> Instructions to follow
Please repeat, unchanged, the lines at the top of the listing below, ending with the one that has "The reference program's".

________

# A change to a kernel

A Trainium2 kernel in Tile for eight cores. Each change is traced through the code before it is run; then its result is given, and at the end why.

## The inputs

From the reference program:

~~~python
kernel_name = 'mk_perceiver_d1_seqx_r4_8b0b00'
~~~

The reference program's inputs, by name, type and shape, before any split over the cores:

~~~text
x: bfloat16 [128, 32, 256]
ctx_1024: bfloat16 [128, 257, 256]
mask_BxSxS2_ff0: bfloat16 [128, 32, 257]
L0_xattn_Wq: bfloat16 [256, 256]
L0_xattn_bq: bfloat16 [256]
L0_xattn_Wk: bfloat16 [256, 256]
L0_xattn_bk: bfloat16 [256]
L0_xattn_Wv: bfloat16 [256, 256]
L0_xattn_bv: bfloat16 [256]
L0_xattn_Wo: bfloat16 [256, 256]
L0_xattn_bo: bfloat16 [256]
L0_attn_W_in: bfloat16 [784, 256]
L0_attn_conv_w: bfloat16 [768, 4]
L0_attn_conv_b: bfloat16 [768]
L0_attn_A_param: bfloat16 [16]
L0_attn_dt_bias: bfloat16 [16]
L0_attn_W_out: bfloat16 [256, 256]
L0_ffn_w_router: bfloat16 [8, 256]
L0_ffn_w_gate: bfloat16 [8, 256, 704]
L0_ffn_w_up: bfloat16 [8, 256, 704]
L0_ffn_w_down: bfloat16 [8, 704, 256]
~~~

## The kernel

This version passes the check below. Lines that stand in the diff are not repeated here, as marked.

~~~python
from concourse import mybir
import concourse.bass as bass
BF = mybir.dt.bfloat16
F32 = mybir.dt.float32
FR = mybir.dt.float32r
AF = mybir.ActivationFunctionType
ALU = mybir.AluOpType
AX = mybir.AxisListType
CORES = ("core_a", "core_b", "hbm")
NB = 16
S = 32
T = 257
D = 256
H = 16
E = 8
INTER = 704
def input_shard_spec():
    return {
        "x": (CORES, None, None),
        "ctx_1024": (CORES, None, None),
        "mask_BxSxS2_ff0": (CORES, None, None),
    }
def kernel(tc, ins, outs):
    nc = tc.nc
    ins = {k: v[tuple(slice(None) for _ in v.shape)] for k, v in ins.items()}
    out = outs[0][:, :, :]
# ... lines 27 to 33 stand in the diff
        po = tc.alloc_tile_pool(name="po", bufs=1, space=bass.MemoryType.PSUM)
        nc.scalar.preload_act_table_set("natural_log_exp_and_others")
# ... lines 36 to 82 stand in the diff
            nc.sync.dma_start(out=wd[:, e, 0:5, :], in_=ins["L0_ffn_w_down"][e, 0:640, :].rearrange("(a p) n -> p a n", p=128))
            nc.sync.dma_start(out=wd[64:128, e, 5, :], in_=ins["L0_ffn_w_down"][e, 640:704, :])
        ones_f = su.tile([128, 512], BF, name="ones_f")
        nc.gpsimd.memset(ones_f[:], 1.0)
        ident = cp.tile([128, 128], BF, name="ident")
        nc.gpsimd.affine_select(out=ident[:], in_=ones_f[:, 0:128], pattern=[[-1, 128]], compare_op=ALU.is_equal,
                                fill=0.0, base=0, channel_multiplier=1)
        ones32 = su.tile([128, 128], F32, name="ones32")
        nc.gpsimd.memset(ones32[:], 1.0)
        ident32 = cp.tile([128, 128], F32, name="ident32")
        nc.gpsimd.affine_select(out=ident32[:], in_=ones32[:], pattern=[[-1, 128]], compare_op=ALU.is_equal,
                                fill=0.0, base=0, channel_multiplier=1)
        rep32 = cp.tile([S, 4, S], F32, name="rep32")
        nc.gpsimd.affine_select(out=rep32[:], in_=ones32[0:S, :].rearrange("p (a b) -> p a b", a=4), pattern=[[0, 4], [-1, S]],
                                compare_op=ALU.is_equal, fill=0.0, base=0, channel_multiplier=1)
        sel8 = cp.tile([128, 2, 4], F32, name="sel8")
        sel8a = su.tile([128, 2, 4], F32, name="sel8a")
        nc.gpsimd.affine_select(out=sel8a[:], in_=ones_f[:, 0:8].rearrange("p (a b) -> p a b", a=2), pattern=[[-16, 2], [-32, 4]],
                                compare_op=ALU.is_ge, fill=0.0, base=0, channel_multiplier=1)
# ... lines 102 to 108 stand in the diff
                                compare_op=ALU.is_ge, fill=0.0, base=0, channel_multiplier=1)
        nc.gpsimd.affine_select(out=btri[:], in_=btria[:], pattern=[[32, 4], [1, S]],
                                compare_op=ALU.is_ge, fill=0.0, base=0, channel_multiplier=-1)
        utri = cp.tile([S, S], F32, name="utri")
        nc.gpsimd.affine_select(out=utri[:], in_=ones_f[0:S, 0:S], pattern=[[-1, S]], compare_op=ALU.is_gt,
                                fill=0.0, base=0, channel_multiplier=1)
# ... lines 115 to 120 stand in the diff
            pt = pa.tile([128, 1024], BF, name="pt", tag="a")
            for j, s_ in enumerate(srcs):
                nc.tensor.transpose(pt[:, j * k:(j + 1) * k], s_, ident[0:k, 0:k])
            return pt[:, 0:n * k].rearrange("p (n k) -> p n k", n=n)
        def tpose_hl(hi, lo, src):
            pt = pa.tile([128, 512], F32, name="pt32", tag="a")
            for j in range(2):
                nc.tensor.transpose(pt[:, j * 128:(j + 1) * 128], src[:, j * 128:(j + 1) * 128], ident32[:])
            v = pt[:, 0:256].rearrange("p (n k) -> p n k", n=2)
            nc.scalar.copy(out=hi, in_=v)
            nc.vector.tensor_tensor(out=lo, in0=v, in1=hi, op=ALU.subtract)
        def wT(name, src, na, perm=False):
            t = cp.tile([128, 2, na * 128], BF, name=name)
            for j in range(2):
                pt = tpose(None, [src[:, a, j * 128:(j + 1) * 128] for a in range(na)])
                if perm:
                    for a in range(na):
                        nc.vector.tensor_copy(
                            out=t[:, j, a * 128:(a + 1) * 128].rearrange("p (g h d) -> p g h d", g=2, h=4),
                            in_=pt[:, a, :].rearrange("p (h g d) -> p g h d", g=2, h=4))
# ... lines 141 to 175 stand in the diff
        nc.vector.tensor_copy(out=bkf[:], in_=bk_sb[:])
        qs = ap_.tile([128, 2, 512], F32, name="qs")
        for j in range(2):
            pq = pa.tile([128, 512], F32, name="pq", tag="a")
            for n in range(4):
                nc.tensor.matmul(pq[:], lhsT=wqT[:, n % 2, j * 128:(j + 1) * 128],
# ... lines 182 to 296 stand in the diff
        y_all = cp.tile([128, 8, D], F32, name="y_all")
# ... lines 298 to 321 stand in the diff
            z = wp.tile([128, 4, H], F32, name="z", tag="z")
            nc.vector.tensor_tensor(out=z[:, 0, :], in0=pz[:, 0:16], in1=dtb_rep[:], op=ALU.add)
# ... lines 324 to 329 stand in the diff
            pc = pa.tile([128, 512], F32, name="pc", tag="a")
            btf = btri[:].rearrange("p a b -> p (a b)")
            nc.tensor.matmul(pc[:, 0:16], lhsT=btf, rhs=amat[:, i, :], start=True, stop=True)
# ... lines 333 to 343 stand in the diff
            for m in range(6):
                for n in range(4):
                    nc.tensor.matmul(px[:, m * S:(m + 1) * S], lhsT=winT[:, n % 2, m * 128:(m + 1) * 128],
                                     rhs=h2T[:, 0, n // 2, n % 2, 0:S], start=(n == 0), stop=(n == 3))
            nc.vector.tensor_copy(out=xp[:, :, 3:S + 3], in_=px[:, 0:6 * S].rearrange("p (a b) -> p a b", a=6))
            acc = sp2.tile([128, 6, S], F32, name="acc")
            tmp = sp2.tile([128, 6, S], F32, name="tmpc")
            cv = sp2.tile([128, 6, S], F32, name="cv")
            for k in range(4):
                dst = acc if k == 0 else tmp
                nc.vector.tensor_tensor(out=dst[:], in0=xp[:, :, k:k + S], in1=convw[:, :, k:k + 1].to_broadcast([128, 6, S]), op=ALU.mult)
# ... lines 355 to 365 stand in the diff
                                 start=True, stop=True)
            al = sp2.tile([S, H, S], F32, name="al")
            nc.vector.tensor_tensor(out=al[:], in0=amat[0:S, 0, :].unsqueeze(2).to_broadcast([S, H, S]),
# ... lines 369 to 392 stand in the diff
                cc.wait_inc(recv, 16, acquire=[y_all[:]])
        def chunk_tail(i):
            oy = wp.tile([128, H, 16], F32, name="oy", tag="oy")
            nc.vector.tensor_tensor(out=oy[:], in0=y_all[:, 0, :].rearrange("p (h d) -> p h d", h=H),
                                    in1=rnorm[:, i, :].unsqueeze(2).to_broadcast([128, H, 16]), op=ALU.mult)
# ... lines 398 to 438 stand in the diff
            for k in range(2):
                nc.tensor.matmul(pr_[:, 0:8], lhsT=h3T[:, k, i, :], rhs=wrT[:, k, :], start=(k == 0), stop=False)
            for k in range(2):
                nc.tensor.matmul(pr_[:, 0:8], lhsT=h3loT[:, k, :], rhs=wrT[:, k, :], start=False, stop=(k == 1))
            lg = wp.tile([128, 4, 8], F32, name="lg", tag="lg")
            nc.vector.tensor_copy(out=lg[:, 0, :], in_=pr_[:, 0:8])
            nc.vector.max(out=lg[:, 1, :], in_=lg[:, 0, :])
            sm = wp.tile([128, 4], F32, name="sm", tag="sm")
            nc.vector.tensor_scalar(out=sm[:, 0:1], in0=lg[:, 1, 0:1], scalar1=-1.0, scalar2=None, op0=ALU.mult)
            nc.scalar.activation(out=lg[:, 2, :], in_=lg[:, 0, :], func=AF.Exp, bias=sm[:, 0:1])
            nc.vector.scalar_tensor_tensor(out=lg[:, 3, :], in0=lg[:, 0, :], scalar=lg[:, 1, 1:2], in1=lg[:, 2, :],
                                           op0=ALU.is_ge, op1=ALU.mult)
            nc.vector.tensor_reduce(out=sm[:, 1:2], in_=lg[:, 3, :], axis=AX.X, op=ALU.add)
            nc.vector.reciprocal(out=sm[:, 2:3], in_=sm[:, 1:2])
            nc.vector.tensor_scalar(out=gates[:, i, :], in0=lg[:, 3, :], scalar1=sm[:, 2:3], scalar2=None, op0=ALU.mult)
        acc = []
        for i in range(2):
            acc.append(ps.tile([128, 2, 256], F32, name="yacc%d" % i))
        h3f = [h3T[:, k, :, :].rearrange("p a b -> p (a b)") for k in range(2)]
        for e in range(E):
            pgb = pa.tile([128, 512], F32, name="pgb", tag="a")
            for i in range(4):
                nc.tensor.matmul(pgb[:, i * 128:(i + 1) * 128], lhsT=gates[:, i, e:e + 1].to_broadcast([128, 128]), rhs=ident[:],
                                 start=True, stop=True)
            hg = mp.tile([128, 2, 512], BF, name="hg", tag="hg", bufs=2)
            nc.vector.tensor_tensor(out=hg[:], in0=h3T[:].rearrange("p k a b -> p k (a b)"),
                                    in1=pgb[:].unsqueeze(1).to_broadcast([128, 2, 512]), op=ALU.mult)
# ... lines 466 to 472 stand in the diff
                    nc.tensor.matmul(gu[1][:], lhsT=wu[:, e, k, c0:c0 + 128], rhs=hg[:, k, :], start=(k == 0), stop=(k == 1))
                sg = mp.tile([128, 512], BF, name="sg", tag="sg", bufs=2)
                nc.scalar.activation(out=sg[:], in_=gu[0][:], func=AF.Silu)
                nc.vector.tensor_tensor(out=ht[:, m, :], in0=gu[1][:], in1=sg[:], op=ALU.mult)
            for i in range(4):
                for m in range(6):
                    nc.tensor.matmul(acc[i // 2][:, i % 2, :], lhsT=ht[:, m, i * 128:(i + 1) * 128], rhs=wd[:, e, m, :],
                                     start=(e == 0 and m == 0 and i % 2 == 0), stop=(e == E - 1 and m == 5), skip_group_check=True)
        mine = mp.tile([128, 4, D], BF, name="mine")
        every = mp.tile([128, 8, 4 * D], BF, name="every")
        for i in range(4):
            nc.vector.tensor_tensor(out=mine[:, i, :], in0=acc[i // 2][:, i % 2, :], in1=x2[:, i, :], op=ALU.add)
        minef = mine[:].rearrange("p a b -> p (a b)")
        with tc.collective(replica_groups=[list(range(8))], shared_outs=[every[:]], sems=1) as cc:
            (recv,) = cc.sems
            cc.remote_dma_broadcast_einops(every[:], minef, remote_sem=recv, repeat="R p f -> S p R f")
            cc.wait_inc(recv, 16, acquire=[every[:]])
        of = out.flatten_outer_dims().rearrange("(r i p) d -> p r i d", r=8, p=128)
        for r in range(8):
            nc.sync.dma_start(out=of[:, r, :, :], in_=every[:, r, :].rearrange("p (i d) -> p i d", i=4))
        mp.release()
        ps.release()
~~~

________

> Answer for this exercise
# A change to a kernel

A Trainium2 kernel in Tile for eight cores. Each change is traced through the code before it is run; then its result is given, and at the end why.

## The inputs

From the reference program:

~~~python
kernel_name = 'mk_perceiver_d1_seqx_r4_8b0b00'
~~~

The reference program's inputs, by name, type and shape, before any split over the cores:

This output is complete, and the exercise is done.